Schätzungsweise 100.000 Kinder sind aus Beziehungen zwischen deutschen Besatzungssoldaten und Französinnen während des Zweiten Weltkriegs hervorgegangen. Manche von ihnen oder deren Nachfahren suchen bis heute nach ihren Wurzeln, weil ihre Familien ihnen die Wahrheit verschwiegen haben. „Die Kinder haben unter diesem Schweigen oft sehr gelitten“, sagt der Historiker Fabrice Virgili in einem AFP-Gespräch.
„Viele Kriegskinder haben erst spät mit der Suche nach ihrer Herkunft begonnen“, sagt Virgili. Heute seien die Kinder der in Frankreich stationierten Nazi-Soldaten um die 80, aber in manchen Fällen seien es auch die Enkel, die die Suche beginnen oder fortsetzen. „Der Generation der Enkel fällt es leichter, Fragen zu stellen“, schildert Virgili.
Als die Kinder von Wehrmachtssoldaten geboren wurden, wurden deren Mütter oft verachtet, weil sie sich mit den Besatzern eingelassen hatten. Sie galten als Nazi-Kollaborateurinnen, manchen von ihnen wurde zur Strafe der Kopf geschoren. Die Kinder wurden beschimpft.
„Die meisten Mütter haben mit ihren Kindern nie darüber gesprochen“, sagt Virgili. Auch wenn es Vergewaltigungen gegeben habe, waren nach seinen Einschätzungen die Beziehungen zumeist einvernehmlich.

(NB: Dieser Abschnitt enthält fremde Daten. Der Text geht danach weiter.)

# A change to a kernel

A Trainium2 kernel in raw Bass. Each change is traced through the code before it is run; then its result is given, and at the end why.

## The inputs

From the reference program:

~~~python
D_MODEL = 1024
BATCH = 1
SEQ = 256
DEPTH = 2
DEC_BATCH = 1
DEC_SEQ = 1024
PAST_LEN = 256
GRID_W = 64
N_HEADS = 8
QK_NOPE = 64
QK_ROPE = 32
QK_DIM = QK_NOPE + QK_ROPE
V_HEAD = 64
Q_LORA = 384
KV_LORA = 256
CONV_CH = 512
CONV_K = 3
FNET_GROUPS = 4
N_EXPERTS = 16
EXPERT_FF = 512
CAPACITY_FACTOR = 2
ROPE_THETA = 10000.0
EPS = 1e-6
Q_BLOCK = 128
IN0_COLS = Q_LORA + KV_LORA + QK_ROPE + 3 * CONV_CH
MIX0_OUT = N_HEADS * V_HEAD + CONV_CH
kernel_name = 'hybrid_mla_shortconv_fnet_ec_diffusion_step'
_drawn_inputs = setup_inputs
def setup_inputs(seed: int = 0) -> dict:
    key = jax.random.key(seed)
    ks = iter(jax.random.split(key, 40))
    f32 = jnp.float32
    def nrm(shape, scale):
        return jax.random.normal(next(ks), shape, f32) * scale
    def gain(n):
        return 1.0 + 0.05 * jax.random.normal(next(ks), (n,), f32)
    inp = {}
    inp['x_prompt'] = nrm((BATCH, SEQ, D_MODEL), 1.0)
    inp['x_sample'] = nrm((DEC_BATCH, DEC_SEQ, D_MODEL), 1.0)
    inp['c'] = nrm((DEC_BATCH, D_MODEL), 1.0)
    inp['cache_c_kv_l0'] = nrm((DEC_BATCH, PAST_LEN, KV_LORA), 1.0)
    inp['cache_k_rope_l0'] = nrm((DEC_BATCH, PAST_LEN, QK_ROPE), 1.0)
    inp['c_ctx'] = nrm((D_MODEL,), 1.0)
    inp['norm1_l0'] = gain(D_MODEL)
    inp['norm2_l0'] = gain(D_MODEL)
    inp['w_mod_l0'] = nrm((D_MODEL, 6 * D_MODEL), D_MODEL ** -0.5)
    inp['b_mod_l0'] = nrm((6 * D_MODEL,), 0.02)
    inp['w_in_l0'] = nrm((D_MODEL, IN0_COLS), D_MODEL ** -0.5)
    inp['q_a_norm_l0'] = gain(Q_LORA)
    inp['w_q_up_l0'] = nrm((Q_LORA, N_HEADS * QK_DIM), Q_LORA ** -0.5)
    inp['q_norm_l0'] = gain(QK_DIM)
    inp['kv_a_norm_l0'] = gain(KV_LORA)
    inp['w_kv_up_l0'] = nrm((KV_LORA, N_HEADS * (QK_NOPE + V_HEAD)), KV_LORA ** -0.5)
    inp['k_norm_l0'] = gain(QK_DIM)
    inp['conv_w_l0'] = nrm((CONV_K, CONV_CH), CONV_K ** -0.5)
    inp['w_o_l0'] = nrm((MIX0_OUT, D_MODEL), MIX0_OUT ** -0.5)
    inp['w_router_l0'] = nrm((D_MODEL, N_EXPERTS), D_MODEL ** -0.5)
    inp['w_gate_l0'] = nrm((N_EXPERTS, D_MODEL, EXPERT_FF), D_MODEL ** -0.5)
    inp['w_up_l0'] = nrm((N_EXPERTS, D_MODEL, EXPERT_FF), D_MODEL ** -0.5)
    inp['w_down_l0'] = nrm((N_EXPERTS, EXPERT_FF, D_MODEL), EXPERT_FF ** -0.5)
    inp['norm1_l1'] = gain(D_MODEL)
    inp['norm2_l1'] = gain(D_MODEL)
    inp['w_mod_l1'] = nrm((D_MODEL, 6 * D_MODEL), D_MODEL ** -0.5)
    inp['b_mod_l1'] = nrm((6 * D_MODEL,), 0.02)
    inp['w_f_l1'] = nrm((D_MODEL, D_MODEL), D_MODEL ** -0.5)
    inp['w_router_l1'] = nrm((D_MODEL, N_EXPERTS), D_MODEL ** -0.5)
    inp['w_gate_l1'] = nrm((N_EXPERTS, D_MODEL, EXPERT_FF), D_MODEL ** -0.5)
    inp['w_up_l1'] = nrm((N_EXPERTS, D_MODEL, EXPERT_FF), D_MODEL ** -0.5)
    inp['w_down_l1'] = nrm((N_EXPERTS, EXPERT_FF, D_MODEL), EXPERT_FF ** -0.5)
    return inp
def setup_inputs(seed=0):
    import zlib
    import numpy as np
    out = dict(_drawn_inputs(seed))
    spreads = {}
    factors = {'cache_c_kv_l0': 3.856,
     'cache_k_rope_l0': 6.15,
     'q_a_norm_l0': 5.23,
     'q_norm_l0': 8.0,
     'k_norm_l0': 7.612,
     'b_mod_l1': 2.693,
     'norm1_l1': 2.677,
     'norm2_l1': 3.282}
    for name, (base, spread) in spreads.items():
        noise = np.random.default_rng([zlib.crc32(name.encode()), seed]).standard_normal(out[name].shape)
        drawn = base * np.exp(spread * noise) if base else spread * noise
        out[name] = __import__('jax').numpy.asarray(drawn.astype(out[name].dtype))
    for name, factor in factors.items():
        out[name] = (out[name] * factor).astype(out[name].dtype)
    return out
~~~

Der frühere französische Außenminister Bernard Kouchner hatte sich 2008 dafür eingesetzt, dass französische Kinder deutscher Besatzungssoldaten Anspruch auf die deutsche Nationalität erhalten sollten - und die Bundesregierung stimmte dem zu. „Es ist eine Nationalität, die nicht weitervererbt werden kann“, erklärt Virgili. Aber für manche Betroffenen habe sie einen hohen symbolischen Wert.